Viele haben die Erwartung, dass sie sich nach einer Achtsamkeitsübung auf eine bestimmte Weise fühlen wollen, zum Beispiel besser oder entspannter. Klappt das nicht, ist oft zu hören: „Achtsamkeit habe ich ausprobiert. Das funktioniert bei mir nicht.“ Doch Achtsamkeit ist eher eine Evolution als eine Revolution. Sie wird wie ein Muskel trainiert: Je regelmäßiger ich trainiere, umso eher nehme ich Ergebnisse wahr.

Für Unternehmen bedeutet das:
Achtsamkeit ist mehr Tiefenarbeit als Tool und fördert Persönlichkeitsentwicklung.

Mythos 6: Mit Achtsamkeit kann ich den Autopiloten abschalten

 Eine weitere Vorstellung ist, dass ich mit Meditation den Autopiloten aus- und die Gedanken abschalten kann. Das ist weder Zweck der Achtsamkeitspraxis, noch ist es möglich.

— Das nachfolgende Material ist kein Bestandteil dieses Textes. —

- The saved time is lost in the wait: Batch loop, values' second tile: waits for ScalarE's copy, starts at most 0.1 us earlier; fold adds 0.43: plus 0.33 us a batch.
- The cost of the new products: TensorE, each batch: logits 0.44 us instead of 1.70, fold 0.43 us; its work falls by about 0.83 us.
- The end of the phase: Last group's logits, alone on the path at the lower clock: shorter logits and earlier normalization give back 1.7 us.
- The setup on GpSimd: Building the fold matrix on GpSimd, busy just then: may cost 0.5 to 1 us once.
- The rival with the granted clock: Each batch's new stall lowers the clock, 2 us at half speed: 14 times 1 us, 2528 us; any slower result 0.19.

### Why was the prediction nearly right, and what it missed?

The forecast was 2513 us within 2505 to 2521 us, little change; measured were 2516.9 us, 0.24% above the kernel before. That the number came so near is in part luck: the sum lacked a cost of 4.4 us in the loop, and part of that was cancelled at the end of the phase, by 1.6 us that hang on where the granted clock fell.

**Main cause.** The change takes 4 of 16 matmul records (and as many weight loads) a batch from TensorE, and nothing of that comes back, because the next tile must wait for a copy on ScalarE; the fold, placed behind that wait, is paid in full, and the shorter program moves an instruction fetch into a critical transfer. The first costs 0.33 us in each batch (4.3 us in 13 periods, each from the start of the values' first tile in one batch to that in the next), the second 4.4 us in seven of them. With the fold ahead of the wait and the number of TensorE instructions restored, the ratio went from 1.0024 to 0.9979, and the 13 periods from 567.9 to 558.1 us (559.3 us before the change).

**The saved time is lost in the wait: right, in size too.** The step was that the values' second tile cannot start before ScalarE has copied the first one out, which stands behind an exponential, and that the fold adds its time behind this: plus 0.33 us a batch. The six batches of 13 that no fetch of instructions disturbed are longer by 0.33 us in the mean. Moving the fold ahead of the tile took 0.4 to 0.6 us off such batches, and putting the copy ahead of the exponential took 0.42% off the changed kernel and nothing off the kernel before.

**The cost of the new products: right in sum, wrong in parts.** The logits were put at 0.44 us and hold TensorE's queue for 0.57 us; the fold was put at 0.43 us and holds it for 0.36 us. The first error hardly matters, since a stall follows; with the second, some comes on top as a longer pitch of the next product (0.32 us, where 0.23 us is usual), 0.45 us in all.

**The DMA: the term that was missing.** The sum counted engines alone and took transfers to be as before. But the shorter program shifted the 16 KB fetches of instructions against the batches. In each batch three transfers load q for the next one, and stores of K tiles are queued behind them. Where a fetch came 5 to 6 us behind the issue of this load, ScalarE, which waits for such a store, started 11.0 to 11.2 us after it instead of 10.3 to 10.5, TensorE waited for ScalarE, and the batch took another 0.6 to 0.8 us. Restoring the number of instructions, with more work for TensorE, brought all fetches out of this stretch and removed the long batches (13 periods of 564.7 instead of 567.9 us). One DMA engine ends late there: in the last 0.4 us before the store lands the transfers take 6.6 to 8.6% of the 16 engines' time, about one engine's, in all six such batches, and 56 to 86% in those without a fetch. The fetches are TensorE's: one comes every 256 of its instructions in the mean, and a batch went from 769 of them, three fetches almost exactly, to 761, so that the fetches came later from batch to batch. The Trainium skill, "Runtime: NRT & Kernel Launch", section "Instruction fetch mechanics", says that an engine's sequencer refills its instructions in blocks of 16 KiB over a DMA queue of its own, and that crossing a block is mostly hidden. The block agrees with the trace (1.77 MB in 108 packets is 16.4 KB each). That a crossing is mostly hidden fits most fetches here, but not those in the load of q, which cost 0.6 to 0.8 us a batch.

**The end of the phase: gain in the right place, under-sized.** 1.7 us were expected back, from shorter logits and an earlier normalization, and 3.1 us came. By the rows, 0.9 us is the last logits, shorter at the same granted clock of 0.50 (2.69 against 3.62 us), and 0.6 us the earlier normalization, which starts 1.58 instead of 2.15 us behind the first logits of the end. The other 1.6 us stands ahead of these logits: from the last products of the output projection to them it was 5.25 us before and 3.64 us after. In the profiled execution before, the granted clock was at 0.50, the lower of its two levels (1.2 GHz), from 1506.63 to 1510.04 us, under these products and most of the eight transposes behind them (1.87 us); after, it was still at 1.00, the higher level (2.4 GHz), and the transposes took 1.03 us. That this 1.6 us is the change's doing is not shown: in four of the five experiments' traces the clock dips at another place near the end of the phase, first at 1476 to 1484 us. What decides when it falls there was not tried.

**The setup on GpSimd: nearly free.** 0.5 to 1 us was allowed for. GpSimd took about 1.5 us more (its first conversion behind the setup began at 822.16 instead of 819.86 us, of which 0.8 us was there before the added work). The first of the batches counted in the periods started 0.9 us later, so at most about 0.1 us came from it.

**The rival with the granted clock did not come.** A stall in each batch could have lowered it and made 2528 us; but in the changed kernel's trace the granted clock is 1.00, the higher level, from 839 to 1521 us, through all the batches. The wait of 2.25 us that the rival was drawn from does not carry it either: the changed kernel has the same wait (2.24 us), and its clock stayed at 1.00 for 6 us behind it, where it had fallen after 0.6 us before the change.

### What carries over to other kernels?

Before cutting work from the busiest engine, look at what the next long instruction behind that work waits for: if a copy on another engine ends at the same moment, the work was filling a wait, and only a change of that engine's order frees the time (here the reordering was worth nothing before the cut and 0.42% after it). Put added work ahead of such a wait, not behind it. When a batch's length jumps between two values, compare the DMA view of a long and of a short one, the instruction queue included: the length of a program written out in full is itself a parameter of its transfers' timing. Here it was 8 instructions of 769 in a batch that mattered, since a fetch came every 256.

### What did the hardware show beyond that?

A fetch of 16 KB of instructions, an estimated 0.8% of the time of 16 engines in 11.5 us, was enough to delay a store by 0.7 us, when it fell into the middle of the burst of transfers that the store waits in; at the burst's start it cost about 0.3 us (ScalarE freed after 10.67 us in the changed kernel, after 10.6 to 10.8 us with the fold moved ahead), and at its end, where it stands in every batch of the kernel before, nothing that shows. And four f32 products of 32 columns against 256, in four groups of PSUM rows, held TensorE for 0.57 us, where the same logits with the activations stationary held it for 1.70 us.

Achtsamkeitsübungen wirken über das Bemerken, Benennen und Bejahen: Ich nehme Gedanken, Körperempfindungen und Gefühle wahr und verarbeite sie anders. In Bezug auf Gedanken heißt das z. B., dass ich Gedanken bewusst wahrnehme und dann die Wahl habe, mich von ihnen zu distanzieren oder meinen Standpunkt zu verändern. Ich bin meinen Gedanken und Gefühlen also nicht ausgeliefert, sondern kann sie als das erkennen, was sie sind – ohne sofort handeln zu müssen. Forschungen haben zudem gezeigt, dass sich Menschen mit Achtsamkeitspraxis von Emotionen und schmerzhaften Erfahrungen schneller erholen.

Übersetzt für Unternehmen heißt das:
Achtsamkeitstraining schafft neue, nützliche Autopiloten und stärkt dadurch Resilienz.

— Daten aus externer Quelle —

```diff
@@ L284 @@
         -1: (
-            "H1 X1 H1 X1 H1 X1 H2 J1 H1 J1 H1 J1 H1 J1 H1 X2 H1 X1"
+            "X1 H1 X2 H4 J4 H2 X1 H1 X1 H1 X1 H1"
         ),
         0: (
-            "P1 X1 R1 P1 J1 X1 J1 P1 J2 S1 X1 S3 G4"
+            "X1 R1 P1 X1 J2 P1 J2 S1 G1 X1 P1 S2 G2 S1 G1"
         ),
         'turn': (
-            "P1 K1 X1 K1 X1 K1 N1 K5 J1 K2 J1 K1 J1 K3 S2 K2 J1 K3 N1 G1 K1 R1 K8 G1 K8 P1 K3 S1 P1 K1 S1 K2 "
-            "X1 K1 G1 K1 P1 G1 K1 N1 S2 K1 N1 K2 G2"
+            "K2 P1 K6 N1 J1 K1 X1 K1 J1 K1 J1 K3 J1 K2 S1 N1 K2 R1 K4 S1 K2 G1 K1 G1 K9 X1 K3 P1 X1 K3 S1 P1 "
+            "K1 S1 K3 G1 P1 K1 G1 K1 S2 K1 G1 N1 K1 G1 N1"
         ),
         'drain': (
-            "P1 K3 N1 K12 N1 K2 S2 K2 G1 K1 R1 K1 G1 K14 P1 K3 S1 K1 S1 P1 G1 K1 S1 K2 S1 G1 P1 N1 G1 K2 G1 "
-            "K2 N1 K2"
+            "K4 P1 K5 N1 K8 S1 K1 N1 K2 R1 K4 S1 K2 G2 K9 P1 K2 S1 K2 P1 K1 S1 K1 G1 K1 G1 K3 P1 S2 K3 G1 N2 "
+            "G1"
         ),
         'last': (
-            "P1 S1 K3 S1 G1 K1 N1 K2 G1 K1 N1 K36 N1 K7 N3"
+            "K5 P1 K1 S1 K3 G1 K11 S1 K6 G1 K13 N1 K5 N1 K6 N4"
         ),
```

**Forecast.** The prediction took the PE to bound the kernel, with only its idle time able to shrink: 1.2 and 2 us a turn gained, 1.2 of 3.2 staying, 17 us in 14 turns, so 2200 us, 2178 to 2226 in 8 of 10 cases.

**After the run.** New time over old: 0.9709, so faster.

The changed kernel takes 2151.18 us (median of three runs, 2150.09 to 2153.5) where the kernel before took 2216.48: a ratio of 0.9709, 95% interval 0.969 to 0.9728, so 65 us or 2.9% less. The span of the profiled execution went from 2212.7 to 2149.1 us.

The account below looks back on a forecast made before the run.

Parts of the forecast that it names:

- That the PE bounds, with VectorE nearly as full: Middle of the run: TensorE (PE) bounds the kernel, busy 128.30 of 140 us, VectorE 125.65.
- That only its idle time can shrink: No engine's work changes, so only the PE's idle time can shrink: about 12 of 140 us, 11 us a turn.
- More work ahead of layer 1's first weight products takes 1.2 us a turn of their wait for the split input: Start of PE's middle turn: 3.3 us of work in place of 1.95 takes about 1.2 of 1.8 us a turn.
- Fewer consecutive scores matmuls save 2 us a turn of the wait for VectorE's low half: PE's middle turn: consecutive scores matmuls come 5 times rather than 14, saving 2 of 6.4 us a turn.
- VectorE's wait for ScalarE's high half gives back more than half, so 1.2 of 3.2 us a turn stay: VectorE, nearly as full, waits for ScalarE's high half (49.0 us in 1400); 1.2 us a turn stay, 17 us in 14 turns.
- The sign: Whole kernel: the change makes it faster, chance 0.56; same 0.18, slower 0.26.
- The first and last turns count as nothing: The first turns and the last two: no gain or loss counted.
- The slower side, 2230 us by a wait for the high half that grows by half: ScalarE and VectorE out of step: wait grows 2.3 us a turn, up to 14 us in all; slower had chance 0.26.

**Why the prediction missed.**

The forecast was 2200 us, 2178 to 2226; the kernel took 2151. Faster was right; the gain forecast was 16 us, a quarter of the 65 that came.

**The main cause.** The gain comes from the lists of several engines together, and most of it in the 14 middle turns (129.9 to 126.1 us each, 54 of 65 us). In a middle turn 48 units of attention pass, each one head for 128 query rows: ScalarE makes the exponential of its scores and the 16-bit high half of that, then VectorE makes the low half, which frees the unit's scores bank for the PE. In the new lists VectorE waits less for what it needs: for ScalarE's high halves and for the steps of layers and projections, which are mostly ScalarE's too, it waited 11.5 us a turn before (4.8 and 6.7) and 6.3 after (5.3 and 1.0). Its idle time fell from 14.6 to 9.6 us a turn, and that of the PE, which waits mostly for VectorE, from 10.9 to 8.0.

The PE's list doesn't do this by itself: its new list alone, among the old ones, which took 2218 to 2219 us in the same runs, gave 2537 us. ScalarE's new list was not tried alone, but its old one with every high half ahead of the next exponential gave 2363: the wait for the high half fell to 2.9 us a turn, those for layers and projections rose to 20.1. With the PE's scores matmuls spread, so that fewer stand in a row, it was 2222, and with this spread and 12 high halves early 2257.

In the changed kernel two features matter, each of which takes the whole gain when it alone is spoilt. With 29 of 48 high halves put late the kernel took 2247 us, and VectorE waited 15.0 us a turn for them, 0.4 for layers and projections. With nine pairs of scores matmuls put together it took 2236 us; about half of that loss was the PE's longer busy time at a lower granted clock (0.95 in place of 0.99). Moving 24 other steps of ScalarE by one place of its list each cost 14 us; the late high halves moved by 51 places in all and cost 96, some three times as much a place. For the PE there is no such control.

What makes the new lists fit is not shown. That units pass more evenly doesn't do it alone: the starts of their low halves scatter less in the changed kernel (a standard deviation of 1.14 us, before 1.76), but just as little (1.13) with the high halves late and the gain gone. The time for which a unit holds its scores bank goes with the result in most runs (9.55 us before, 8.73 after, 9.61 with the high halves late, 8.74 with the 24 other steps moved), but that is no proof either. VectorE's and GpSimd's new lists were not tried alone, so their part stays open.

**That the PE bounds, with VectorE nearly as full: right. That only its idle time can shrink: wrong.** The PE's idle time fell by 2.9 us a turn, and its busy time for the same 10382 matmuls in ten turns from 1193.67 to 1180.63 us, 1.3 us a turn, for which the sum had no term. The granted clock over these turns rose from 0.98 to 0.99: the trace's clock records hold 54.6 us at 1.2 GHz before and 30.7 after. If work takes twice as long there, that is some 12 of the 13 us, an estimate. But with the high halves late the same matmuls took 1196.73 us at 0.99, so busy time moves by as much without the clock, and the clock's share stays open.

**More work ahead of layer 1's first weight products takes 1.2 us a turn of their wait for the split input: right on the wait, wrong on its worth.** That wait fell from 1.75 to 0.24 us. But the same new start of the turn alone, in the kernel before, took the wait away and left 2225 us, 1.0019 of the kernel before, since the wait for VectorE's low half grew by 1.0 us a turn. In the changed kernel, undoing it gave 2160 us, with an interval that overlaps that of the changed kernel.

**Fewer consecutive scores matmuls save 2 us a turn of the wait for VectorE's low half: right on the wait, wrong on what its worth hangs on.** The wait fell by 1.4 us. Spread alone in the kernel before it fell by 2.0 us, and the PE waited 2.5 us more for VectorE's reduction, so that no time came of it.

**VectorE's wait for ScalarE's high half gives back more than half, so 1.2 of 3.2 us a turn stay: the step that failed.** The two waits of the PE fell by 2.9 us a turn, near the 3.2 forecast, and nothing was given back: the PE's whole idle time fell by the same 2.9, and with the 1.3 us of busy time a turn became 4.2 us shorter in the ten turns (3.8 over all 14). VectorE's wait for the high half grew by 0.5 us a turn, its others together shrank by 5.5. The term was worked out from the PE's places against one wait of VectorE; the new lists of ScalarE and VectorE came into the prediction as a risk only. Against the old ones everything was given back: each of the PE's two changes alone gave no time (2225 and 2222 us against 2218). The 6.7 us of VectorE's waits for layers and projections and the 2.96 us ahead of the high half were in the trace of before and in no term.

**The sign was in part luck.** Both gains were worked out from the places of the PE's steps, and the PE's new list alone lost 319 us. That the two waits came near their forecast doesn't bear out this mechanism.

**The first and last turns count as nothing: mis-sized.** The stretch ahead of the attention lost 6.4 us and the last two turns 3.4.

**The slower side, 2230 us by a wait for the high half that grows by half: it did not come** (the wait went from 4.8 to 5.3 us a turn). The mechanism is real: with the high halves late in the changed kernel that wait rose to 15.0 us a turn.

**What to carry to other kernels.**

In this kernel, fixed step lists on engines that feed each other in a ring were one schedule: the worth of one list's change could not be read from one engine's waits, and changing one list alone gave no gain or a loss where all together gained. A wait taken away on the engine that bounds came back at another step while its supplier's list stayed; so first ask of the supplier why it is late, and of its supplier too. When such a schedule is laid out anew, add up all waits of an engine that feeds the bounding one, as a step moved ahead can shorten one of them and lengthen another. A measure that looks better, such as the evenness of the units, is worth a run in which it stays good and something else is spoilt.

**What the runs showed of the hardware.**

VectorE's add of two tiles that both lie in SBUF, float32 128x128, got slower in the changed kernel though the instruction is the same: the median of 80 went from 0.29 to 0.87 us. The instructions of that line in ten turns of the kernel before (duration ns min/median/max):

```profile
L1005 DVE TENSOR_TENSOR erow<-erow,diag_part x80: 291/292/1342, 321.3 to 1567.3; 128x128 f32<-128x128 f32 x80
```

Mythos 7: Achtsamkeit ist Nabelschau und bringt einem Unternehmen nichts

Würden Firmen wie Bosch, Continental oder Google seit Jahren ausgedehnte Achtsamkeitsprogramme durchführen, wenn das so wäre? Um in komplexen und krisenhaften Umgebungsbedingungen erfolgreich zu sein, brauchen Unternehmen Führungskräfte und Mitarbeitende, die flexibel sind, sich im Team mit anderen abstimmen, zügig zusammen kreative Lösungen finden und zielführende Entscheidungen treffen. Das braucht Menschen, die gelernt haben, innere Stress-Automatismen zu stoppen, um die Situation bewusst neu zu betrachten und Optionen abzuwägen, bevor sie eine Entscheidung treffen.

Übersetzt für Unternehmen heißt das:
Ein Achtsamkeitsprogramm ist eine lohnende Investition, wenn es darum geht, Mitarbeitende und Führungskräfte zu befähigen. Achtsamkeit ist Basiskompetenz, egal, ob es um Change, Konfliktkultur, Zusammenarbeit in Teams oder Führungskräfteentwicklung geht. Mit dem richtigen Ansatz kann sie durchaus zum Zaubertrank werden.